A Personal Service Company (PSC): all you need to know
Jason Piper, a senior manager in tax and business law at the ACCA gave evidence to a Lords enquiry into Personal Service Companies. Here, exclusively for ContractorUK, he explains what a PSC is; where the term PSC is used and why it matters for the future.
What is a PSC, and why does it matter?
PSC is the abbreviation used for Personal Service Company. It crops up a lot in HMRC’s manuals, and wider discussions around flexible service provision. The use of PSCs to avoid tax is one of the prime targets of the IR35 legislation, which seeks to ensure that employment taxes are paid on employment-type relationships. As a concept it’s been central to much of the thinking and conversations around IR35 since 1999. However, remarkably for such an important aspect of the whole field, it’s not a term which has ever been legally defined in the UK, and cannot be found anywhere in the legislation itself.
Where is the term used?
Although there’s no statutory definition of PSC, HMRC use it extensively in their (non-binding) guidance and consultations. Most of the explanations of the abbreviation highlight the legal form (‘limited liability company’) and the ownership structure (owned by one individual, or with close family members or civil partner). However, they all include the word “typically”, which is fine for non-binding guidance or to illustrate a general point but no use at all to a lawyer who is trying to establish definitive liability.
The HMRC Employment Status manual has a section on “Meaning of Specified Employment Intermediary – Personal Service Companies (PSCs).” But even then, the term PSC is used without being properly defined, and crucially the guidance notes that the PSC might supply one worker, many workers or the services of another PSC. What matters is not the legal forms in use, but the actual activities undertaken.
Does the term PSC have any legal weight?
The shortcomings of the attempts at definition become particularly apparent when we try to match the term up to the actual application of tax law.
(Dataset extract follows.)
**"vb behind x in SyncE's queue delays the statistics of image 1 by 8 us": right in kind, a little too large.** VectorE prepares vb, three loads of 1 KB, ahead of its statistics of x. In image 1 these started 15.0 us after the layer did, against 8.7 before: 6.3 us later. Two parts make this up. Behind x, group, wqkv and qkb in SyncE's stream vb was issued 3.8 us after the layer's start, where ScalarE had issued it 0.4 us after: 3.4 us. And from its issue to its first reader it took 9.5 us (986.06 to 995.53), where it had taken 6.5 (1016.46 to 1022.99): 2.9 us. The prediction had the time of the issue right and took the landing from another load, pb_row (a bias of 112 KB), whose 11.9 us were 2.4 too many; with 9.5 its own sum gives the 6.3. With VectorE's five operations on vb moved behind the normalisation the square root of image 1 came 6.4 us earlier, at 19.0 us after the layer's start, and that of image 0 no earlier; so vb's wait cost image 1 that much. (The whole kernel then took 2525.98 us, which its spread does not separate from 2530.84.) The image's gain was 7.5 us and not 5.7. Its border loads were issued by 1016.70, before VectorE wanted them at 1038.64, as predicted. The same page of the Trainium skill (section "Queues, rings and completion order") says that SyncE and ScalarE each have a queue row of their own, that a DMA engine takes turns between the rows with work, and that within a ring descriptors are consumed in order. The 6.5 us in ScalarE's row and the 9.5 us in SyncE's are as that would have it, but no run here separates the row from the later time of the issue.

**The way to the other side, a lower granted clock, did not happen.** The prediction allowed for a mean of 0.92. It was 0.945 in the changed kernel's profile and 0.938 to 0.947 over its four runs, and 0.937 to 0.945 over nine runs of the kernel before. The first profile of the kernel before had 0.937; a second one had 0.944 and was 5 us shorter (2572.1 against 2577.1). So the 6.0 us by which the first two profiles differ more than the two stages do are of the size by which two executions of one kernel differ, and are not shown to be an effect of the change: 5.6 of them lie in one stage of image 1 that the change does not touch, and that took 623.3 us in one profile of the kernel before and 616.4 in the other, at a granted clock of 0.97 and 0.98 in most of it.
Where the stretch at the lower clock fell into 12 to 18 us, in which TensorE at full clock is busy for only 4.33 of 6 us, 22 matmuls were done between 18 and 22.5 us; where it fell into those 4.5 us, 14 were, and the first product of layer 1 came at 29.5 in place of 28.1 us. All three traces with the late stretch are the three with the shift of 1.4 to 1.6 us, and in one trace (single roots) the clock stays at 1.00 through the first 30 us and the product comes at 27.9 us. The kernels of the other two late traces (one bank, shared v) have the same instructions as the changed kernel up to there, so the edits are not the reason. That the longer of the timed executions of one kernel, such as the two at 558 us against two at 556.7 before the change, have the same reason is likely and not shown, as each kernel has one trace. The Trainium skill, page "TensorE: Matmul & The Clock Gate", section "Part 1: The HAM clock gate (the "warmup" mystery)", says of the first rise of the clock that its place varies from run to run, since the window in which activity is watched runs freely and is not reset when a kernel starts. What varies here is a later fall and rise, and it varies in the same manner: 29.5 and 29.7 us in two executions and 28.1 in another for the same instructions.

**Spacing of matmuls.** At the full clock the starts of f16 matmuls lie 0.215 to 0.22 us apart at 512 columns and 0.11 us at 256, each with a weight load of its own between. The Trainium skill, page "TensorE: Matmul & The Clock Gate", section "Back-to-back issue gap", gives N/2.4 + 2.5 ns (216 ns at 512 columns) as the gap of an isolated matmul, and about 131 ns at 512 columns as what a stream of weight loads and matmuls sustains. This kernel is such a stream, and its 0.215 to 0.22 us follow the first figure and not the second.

The IR35 rules, more properly known as the Intermediaries legislation, don’t just apply to companies; there are provisions which extend it to partnerships and even individuals which stand between the end-users and the individual whose services are supplied. What really matters under IR35 is not the names or legal structures employed, it’s what actually happens, however you facilitate it. HMRC have more than once used “PSC” as a substitute for the term “intermediary” in their consultation documents, despite the fact that in their own terms they acknowledge that they’re addressing more than just companies.
So PSC is a term which isn’t legally defined, and with the legislation framed the way it is at the moment, it wouldn’t matter even if it was, since 1) PSCs could theoretically operate without triggering IR35 and 2) IR35 could be triggered by arrangements not using PSCs. The broad range of possible outcomes is a function of the flexibility of UK company law, which allows the limited company form to be used for businesses of any size or character.
Why does it matter for the future?
We’ve had suggestions for alternatives which might bridge the gap, but the company law authorities are wary of creating additional legal business forms simply to solve something perceived as a tax problem. Legal forms tend to hang around for a very long time (the models we’re used to in the UK mostly date back to the end of the C19th and early C20th), and once they’re embedded into the economy, it’s almost impossible to remove one. Tax rules however are notorious for changing regularly, so the reticence to create an enduring response to what may be a temporary problem is understandable, if frustrating.
A significant proportion of the tax lost through disguised self-employment is attributed to (company) PSC structures. Historically, the emphasis on creating rules which are able to catch such structures (even if they can also capture other common legal setups), has made sense, as the compliance burden has been subject to the filter of HMRC only targeting its compliance efforts on businesses which both carry all the hallmarks of a PSC -- and appear to be engaged in providing services that could mimic employment. It’s part of the nature of an anti-avoidance rule that it needs flexibility to expand to cover whatever new practices emerge in response to the initial clampdown.
However, where the risk of tax failure falls upon a third party, they will have good commercial reason to minimise that risk, either by addressing it or avoiding it. The rules (since April 2017) for public sector engagements fundamentally change the character of the compliance administrative burden, placing a risk on end-users if they fail to apply IR35 when due. That in turn means that there’s a need for clear, effective and unambiguous legislation, based on legally certain concepts. Useful though ‘PSC’ is as shorthand in general discussions, it’s not so helpful in real world compliance processes.